Description of the task> Among the entries that follow, find every line with the word "pushes" and copy it.
**** Provided records ****
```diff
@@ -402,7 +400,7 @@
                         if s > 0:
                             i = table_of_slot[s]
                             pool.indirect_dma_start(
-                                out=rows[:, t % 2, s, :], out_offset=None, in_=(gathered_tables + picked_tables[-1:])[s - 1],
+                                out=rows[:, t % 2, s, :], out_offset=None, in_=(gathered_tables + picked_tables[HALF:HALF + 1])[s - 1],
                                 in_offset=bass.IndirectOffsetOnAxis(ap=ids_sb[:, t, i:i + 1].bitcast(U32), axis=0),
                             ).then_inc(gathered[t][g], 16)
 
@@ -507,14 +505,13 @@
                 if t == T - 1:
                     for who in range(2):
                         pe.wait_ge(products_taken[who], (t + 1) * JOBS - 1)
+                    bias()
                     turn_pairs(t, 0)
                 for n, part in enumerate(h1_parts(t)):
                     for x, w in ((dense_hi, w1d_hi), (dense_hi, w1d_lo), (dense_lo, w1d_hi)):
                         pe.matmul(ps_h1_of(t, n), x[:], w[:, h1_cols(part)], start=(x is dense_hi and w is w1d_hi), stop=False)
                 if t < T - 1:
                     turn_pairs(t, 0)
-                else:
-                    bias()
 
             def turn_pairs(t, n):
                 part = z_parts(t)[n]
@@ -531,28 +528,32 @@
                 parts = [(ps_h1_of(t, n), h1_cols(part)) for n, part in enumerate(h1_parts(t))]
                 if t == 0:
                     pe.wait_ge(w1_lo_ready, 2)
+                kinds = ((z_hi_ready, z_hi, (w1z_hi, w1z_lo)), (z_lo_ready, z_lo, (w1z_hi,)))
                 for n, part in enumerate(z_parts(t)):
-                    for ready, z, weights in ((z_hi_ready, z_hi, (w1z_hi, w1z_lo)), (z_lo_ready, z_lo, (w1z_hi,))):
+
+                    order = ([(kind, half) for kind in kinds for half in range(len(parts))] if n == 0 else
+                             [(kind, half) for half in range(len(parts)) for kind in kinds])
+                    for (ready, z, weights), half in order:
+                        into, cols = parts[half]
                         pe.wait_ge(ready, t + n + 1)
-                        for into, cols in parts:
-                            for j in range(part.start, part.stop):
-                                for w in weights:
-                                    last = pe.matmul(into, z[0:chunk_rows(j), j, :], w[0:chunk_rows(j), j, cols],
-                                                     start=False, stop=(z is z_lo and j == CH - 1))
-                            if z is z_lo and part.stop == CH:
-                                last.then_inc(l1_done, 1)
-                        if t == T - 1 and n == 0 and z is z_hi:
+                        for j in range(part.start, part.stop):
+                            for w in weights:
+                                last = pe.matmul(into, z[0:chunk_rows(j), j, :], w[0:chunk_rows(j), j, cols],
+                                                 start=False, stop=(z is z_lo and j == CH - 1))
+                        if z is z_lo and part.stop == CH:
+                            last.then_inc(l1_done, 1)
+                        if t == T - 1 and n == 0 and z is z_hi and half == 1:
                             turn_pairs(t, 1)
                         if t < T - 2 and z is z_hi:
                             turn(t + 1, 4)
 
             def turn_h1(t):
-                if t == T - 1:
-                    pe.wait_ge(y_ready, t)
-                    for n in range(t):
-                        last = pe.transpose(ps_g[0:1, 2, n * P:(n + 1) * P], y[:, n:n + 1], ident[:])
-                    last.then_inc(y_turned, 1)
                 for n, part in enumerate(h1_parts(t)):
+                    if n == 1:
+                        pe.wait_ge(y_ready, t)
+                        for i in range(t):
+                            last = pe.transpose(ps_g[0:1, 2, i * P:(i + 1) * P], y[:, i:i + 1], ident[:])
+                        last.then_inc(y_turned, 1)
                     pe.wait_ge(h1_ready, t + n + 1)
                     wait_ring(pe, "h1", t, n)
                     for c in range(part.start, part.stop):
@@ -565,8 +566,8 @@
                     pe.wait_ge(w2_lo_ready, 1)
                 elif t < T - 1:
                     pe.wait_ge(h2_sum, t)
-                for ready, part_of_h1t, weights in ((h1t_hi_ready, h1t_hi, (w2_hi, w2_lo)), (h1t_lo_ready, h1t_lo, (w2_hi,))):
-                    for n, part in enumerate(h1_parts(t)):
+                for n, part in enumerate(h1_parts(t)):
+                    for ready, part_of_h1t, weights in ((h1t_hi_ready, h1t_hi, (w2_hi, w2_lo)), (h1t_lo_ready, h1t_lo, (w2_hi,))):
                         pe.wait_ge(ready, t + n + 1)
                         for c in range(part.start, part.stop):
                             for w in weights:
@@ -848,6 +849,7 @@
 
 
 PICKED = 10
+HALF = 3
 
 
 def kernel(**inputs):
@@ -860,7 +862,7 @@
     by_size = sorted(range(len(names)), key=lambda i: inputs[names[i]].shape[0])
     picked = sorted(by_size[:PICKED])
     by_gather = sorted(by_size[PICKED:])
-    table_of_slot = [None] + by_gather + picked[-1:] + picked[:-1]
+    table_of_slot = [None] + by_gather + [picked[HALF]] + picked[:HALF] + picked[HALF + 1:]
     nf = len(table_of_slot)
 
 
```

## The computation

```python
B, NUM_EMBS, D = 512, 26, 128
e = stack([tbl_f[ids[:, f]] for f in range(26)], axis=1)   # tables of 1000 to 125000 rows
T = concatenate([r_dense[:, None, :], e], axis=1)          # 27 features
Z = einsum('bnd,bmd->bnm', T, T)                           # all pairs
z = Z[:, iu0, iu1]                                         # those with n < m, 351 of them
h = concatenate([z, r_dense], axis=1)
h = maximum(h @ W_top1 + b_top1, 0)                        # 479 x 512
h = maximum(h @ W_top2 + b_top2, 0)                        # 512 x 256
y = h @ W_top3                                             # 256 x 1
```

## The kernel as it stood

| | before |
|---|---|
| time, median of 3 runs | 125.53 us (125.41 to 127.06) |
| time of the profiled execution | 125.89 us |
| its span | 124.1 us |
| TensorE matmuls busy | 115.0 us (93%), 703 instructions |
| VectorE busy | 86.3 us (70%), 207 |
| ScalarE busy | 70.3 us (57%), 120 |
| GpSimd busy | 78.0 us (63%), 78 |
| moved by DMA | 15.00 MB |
****
**** Provided records ****
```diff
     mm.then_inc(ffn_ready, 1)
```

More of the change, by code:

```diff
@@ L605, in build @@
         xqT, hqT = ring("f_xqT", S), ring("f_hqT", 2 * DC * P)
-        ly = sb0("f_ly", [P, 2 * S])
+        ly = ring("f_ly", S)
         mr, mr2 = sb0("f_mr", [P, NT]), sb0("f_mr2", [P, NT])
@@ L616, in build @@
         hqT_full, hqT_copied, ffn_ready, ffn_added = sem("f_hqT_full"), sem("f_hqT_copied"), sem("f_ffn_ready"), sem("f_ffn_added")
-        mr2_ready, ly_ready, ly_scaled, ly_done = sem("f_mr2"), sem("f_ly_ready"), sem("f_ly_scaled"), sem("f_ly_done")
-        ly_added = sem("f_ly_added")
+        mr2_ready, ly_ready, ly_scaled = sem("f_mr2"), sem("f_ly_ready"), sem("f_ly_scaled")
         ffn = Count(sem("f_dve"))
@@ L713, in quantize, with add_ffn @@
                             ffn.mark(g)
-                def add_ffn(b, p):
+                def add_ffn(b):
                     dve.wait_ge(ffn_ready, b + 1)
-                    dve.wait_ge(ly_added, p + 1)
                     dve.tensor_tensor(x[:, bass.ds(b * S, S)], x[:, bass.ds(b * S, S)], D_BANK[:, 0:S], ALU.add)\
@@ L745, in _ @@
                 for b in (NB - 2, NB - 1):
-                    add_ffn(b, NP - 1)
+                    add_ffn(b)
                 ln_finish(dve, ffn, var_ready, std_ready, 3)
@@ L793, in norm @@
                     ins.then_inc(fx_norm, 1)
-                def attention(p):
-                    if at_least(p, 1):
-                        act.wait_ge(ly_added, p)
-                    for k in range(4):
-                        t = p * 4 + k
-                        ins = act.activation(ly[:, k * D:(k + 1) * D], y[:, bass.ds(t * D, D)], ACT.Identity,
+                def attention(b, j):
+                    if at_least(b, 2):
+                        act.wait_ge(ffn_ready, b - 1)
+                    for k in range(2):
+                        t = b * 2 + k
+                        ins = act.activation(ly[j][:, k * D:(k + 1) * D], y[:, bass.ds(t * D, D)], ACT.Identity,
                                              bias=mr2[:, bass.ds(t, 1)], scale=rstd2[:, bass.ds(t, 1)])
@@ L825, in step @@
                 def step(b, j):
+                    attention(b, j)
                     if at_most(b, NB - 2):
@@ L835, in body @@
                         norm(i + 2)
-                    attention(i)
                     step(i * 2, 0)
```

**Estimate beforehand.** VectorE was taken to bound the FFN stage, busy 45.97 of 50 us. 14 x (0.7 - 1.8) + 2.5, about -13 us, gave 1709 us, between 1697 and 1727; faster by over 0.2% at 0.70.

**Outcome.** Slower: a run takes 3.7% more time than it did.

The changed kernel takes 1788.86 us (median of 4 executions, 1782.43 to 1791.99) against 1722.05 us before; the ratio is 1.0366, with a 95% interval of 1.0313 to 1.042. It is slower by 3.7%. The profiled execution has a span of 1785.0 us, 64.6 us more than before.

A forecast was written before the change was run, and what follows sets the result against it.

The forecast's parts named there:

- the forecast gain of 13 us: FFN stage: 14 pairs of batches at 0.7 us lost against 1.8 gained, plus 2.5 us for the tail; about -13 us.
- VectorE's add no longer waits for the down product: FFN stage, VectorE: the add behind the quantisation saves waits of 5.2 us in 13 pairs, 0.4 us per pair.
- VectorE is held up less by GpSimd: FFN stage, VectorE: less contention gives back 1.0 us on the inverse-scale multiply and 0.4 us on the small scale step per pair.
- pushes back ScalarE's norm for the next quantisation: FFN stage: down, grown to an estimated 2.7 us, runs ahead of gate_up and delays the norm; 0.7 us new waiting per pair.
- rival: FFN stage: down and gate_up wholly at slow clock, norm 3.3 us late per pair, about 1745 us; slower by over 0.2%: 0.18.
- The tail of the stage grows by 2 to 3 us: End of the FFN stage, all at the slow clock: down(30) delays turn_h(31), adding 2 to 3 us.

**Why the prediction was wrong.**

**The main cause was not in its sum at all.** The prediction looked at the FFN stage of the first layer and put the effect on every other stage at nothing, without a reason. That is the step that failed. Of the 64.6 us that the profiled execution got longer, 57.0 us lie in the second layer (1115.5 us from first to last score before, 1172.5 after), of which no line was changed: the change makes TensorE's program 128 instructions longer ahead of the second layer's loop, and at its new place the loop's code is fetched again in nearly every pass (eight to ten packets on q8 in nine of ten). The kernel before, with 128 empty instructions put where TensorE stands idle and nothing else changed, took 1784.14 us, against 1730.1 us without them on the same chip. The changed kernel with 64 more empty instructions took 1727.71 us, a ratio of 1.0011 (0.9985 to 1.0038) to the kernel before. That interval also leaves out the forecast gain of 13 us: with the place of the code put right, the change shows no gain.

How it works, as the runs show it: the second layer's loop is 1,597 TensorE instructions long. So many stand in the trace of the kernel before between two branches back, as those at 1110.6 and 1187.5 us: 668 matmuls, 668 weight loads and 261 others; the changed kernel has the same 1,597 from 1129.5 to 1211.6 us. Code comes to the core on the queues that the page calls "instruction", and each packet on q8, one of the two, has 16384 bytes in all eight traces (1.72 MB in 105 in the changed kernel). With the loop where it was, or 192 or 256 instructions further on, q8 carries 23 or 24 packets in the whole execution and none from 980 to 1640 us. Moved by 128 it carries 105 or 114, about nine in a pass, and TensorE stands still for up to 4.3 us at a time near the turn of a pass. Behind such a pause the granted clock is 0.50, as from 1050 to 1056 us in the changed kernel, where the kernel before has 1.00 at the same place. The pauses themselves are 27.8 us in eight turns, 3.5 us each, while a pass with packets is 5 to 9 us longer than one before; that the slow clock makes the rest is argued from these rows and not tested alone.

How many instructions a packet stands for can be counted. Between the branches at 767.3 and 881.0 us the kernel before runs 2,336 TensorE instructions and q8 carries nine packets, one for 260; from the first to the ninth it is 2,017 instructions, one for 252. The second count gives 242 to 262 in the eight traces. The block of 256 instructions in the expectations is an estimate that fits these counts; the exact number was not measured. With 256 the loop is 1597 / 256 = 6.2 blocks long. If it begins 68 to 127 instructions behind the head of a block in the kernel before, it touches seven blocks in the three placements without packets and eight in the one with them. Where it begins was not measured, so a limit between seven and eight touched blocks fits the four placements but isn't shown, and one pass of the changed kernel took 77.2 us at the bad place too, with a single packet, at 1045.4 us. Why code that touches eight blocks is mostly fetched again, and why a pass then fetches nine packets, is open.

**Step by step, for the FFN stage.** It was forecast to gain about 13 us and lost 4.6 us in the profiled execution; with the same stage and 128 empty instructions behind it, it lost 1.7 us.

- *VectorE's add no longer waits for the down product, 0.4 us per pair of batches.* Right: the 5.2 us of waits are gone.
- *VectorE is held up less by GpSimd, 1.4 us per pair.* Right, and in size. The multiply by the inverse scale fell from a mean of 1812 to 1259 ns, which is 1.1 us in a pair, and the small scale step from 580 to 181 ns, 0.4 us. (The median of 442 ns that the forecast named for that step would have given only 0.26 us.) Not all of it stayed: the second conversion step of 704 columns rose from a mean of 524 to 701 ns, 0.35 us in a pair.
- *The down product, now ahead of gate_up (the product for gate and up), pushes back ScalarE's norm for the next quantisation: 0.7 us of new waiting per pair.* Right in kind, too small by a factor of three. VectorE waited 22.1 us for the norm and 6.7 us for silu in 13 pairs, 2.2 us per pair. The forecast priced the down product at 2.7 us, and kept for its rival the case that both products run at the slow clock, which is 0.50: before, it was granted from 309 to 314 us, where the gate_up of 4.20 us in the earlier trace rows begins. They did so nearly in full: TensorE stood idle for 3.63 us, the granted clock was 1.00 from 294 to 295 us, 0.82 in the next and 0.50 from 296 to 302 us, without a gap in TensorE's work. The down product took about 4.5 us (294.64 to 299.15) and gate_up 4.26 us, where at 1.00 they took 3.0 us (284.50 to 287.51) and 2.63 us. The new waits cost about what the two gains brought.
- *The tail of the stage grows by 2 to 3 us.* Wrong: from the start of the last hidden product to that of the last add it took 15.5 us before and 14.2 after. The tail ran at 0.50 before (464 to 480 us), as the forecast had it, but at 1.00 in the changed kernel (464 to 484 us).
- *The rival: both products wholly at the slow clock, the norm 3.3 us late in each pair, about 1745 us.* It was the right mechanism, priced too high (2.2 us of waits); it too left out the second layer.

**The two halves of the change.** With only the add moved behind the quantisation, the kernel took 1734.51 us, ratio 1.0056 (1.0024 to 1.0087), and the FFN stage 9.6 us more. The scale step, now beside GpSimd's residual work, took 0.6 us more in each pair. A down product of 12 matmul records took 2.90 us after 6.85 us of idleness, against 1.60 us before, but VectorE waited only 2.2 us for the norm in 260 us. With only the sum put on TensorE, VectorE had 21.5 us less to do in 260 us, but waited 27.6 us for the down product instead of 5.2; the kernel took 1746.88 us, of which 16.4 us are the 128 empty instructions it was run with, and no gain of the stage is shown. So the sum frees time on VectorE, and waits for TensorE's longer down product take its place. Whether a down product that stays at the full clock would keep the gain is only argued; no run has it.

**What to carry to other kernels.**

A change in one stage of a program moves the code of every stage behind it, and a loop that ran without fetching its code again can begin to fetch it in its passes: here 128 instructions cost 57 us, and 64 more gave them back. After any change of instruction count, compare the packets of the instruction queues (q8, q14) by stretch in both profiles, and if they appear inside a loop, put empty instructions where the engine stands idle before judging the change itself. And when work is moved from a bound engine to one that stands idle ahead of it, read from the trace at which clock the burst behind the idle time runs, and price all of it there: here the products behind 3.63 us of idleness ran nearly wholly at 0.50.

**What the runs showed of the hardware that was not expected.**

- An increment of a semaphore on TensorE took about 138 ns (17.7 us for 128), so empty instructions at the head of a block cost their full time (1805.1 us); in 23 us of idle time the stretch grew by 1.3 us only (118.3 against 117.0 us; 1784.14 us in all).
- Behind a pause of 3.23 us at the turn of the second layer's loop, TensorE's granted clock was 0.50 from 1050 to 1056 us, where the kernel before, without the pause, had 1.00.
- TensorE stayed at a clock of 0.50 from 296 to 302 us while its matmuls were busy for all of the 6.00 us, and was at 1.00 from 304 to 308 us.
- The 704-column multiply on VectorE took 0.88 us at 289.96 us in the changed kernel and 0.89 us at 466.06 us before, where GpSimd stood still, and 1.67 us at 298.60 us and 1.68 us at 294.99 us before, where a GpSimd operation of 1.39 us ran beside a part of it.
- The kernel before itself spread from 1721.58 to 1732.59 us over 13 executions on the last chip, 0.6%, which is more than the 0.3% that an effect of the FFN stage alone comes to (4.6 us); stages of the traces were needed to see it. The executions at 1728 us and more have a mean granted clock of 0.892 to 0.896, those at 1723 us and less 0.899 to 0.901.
****
Problem solution>
- pushes back ScalarE's norm for the next quantisation: FFN stage: down, grown to an estimated 2.7 us, runs ahead of gate_up and delays the norm; 0.7 us new waiting per pair.
- *The down product, now ahead of gate_up (the product for gate and up), pushes back ScalarE's norm for the next quantisation: 0.7 us of new waiting per pair.* Right in kind, too small by a factor of three. VectorE waited 22.1 us for the norm and 6.7 us for silu in 13 pairs, 2.2 us per pair. The forecast priced the down product at 2.7 us, and kept for its rival the case that both products run at the slow clock, which is 0.50: before, it was granted from 309 to 314 us, where the gate_up of 4.20 us in the earlier trace rows begins. They did so nearly in full: TensorE stood idle for 3.63 us, the granted clock was 1.00 from 294 to 295 us, 0.82 in the next and 0.50 from 296 to 302 us, without a gap in TensorE's work. The down product took about 4.5 us (294.64 to 299.15) and gate_up 4.26 us, where at 1.00 they took 3.0 us (284.50 to 287.51) and 2.63 us. The new waits cost about what the two gains brought.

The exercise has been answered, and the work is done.